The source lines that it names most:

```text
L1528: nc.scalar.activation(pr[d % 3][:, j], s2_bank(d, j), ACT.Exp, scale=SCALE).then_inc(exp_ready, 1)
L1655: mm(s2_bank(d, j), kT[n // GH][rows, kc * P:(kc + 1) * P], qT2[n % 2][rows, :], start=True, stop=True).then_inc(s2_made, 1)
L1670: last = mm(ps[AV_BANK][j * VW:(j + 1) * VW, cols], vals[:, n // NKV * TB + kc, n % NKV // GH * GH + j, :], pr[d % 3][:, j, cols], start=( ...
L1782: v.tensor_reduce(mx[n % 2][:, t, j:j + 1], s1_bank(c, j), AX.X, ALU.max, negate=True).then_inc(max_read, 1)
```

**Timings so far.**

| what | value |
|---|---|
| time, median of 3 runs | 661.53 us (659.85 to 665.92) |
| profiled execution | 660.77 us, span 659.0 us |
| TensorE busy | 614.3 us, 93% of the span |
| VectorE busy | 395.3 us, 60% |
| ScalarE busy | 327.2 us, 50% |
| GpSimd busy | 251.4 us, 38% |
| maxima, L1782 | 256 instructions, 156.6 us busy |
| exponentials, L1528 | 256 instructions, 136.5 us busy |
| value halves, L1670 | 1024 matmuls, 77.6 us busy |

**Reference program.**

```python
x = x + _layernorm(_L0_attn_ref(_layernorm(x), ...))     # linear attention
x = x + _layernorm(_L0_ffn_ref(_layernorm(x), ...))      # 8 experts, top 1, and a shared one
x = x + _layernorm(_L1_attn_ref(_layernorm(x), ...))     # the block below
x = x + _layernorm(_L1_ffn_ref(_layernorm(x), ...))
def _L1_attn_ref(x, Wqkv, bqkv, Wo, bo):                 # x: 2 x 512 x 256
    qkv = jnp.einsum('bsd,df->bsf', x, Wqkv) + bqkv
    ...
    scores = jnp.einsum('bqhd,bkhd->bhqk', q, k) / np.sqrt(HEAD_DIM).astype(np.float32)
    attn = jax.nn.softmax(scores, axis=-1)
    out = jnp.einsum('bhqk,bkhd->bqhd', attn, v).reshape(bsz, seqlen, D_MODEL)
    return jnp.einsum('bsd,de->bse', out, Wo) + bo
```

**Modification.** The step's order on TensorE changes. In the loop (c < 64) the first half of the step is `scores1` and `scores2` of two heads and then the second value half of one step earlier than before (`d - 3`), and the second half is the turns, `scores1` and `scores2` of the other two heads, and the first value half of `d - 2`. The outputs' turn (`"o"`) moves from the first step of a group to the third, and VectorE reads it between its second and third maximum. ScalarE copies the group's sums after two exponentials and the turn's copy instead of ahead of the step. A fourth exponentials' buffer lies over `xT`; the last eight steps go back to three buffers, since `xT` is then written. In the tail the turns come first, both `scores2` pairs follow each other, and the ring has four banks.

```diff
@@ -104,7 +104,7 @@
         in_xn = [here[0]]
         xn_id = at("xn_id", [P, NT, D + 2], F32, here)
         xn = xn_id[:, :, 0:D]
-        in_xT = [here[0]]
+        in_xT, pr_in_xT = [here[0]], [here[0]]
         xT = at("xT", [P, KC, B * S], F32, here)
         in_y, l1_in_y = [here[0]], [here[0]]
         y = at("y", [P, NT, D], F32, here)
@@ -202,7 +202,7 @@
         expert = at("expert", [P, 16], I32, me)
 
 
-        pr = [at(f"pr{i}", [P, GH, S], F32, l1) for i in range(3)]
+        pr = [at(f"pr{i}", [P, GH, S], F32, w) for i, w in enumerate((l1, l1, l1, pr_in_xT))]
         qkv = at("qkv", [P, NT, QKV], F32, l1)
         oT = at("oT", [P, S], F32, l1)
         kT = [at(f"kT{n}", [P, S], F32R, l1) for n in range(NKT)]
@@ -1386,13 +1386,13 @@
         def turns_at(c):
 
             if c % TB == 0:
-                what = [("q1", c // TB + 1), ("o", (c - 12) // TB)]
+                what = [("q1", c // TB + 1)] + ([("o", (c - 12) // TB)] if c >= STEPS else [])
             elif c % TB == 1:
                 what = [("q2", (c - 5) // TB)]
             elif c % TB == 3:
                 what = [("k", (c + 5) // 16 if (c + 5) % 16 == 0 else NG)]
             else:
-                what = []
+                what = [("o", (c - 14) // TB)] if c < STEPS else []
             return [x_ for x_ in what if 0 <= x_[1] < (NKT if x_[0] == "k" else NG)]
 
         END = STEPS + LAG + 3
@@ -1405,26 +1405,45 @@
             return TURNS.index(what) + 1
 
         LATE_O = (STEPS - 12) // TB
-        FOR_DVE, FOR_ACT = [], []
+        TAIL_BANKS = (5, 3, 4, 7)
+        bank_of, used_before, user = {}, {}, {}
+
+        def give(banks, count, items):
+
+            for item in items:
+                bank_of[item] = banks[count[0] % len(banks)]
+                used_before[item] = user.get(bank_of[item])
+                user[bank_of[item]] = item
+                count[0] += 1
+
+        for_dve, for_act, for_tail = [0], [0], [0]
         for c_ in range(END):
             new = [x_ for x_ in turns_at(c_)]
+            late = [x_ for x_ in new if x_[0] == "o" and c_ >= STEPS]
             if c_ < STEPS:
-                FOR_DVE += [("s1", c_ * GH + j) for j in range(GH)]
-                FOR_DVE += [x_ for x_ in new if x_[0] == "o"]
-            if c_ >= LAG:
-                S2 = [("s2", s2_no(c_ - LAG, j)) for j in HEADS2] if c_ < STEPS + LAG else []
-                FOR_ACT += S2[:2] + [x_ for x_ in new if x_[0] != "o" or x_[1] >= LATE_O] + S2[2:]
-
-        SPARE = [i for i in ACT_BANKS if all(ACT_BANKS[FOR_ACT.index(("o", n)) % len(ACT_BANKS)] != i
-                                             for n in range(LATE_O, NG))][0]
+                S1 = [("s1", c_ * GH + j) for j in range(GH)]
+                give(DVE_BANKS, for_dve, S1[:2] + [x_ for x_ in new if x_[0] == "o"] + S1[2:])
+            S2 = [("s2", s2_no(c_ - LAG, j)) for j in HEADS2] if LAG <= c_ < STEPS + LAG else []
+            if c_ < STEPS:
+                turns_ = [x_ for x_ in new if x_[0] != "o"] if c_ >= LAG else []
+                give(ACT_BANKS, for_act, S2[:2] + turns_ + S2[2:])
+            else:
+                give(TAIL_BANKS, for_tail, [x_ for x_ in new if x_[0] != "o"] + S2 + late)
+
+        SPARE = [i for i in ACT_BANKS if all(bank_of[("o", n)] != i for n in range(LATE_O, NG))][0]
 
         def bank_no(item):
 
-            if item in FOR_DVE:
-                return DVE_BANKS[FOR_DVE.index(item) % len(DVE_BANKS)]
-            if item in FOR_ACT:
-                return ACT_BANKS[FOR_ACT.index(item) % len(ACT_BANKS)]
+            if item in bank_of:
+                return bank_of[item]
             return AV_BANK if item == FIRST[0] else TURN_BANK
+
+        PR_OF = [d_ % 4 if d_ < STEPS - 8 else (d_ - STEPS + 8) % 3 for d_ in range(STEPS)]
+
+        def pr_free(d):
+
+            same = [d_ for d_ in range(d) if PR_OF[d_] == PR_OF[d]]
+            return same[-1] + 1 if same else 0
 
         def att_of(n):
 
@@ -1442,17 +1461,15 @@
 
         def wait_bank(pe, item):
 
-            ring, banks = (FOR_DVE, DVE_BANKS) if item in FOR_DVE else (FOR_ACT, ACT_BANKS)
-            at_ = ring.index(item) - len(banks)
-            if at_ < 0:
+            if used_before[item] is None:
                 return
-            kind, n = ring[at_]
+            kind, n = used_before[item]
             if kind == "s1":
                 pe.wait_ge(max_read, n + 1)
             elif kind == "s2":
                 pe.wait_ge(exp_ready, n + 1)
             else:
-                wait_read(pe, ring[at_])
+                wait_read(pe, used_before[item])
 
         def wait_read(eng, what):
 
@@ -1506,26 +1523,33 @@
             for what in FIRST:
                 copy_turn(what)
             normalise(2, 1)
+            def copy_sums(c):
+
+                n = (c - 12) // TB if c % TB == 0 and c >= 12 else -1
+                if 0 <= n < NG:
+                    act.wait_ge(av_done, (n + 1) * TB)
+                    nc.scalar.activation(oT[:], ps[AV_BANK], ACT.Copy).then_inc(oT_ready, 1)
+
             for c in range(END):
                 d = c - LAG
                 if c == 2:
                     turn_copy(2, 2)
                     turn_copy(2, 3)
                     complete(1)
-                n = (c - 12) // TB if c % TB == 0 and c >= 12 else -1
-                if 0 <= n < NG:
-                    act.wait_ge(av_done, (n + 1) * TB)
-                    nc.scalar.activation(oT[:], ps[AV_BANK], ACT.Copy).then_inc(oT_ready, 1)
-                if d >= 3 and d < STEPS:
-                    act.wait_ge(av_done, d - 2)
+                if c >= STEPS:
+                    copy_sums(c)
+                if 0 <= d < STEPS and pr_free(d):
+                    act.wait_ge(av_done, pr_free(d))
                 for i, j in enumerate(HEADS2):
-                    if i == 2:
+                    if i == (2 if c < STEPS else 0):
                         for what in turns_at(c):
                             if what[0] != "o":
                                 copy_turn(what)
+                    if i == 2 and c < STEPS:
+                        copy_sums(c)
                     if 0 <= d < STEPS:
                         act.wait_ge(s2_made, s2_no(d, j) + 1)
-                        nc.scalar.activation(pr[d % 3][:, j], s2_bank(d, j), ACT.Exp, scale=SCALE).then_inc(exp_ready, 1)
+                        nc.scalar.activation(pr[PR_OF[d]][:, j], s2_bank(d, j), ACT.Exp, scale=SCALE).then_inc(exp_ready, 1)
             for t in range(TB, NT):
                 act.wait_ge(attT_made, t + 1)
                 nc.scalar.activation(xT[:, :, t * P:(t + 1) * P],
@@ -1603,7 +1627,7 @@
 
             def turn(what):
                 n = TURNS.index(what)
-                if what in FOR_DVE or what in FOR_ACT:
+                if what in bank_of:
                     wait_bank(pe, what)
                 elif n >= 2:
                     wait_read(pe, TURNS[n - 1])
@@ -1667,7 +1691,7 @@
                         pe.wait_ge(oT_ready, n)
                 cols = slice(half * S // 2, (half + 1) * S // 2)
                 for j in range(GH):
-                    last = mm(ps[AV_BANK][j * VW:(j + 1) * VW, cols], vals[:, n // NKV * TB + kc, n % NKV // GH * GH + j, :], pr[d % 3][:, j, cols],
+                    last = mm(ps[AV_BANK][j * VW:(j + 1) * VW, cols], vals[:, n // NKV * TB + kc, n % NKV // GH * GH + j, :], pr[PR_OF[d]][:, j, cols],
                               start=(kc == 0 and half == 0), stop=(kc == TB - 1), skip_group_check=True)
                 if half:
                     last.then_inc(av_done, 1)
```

========

Task goal :: Across the entries, how many lines contain "SCALE"? Reply with the number only.

Exercise response :: 3